Omdat we zo snel gestegen zijn is het heel normaal dat iedereen van zijn stuk is, zeggen de gidsen. Maar dat verandert snel wanneer de zon bij valavond vrij spel krijgt in de bergen. Zelfs wie zich belabberd voelt vergeet de hoogte voor even.

Wat de avond voordien nog laconiek klonk, grijpt ons de volgende ochtend bij de terugreis meteen naar de keel. De radeloosheid van de heenreis heeft op de weg terug naar de kabelbaan plaatsgemaakt voor een bijna kinderlijke verwondering. De dikke mist is weggetrokken, de zon knalt op de spierwitte glooiingen rond ons, en elk spoor van de vermoeide, soms zelfs wanhopige, voetstappen is verdwenen. Zelfs de zeurende symptomen van hoogteziekte zijn bij de meeste naar de achtergrond verdwenen. We mogen dan wel sneller verouderd zijn, het lijkt alsof de natuur even de resetknop heeft ingedrukt.

Overlevingsreflex

Maar terwijl de mist ons de dag voordien behoed heeft van een overlevingsreflex die geen van ons over de bergkam had gekregen, is er nu geen weg terug. Terwijl de kraakverse sneeuw loskomt onder onze stijgijzers, gaapt Chamonix naar ons vanuit de diepte. Met knikkende knieën dalen we af tot op de veilige 1.000 meter van het skidorp.

Dat we door 24 uur op die hoogte te blijven in de Franse Alpen 20 nanoseconden ouder zijn geworden dan wanneer we aan de voet van de berg waren gebleven, is uiteraard geinige spielerei, maar de wetenschappelijke proef die hier op moet volgen is dat niet.

Een wetenschappelijk accurate tijdmeting brengt ons snellere communicatie, betere satellietnavigatie en zelfs stipter treinverkeer.

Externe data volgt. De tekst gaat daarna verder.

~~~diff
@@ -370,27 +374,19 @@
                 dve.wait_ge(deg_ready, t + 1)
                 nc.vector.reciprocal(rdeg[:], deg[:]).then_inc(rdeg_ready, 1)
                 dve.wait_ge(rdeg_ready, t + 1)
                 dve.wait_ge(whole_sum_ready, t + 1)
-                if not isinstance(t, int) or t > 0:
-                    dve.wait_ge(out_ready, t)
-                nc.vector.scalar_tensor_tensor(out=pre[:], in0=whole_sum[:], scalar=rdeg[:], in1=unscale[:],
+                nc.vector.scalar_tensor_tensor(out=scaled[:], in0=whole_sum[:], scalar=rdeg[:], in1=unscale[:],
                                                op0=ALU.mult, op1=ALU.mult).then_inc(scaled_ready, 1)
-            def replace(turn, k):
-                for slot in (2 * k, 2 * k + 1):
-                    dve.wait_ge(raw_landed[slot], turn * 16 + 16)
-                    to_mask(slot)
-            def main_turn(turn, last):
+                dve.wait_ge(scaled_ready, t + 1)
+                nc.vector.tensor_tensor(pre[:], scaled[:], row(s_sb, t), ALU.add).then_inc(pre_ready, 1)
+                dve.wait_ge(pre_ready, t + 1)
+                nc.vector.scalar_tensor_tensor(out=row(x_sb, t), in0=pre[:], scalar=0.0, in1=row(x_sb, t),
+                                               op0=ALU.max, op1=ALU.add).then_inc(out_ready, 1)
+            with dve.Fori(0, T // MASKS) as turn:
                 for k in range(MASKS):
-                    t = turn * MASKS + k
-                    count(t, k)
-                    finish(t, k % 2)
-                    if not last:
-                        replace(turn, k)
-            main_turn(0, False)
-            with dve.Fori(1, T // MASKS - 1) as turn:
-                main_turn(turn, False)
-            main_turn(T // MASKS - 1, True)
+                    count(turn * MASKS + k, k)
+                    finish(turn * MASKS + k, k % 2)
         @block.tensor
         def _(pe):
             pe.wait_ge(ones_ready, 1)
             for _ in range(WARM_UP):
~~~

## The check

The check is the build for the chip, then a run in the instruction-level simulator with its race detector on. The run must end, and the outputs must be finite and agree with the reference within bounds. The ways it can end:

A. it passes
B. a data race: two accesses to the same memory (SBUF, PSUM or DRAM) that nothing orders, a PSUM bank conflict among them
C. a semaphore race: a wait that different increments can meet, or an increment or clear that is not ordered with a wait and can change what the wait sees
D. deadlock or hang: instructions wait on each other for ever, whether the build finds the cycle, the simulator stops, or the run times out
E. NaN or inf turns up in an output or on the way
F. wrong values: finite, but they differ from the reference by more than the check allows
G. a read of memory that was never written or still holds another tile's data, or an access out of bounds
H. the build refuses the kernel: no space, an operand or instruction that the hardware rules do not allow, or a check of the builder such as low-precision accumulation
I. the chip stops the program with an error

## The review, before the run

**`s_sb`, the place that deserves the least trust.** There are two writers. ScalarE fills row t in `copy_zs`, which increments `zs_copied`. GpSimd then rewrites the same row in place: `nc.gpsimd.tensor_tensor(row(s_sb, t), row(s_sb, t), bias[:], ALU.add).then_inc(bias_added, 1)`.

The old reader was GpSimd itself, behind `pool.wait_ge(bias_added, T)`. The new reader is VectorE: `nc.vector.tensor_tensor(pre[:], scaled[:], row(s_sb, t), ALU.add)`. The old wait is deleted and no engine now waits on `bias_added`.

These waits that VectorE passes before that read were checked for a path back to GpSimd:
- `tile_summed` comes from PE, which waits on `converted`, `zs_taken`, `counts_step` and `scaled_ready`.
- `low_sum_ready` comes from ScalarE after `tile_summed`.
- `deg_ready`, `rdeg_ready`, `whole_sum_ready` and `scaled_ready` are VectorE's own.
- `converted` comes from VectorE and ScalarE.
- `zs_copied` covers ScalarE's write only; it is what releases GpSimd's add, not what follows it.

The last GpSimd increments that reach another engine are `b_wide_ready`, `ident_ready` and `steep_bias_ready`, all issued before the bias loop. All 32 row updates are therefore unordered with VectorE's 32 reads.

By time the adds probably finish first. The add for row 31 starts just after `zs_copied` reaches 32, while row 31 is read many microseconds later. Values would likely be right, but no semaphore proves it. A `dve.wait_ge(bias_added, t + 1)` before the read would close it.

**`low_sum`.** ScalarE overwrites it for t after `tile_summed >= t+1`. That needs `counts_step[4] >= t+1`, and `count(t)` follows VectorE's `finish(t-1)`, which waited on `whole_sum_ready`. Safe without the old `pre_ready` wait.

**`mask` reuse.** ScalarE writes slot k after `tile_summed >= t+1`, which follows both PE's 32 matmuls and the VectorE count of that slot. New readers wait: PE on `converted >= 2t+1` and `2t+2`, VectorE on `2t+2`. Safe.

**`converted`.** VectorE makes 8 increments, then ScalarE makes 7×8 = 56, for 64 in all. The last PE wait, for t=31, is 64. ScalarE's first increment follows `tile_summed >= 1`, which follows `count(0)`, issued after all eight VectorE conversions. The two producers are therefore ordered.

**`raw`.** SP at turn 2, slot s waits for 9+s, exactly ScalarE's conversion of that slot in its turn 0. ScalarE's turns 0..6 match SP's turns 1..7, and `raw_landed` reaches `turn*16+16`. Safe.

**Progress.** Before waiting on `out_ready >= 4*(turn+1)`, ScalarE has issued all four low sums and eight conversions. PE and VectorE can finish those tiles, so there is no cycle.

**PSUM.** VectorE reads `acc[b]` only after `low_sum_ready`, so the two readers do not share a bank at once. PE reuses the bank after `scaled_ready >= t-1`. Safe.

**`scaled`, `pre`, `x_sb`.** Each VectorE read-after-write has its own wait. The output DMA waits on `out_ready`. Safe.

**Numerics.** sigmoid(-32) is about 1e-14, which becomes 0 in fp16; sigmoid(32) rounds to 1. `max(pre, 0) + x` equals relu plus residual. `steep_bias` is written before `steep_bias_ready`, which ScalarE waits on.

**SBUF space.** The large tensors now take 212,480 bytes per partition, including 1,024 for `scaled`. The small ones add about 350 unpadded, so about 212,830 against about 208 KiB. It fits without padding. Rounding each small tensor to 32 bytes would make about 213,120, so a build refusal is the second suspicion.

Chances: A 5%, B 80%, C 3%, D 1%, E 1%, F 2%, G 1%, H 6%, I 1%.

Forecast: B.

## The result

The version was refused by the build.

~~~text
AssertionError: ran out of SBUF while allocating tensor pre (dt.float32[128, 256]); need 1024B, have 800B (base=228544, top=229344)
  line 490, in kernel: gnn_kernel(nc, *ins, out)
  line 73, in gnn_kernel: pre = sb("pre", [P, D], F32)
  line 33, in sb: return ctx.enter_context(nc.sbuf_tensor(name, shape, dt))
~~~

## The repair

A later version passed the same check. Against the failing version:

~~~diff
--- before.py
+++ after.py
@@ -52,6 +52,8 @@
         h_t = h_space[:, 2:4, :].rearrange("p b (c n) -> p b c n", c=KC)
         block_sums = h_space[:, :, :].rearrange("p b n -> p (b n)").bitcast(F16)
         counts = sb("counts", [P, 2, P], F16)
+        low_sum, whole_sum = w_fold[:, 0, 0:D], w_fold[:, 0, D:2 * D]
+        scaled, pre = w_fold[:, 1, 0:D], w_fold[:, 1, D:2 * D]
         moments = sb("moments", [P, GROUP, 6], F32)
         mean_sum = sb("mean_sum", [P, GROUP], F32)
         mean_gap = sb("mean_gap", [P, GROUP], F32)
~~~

Of tijdmanipulatie hier uit kan voortkomen, blijft een groot vraagteken. Voor regisseur Bossuyt is het pure sciencefiction, de wetenschappelijke wereld wil er geen antwoord op geven. Voor ons is het een gedachte die ons vergezelt op de rit naar België. Maar de tijd terugdraaien om dat stukje berg niet te bezweren, neen, daar passen we voor.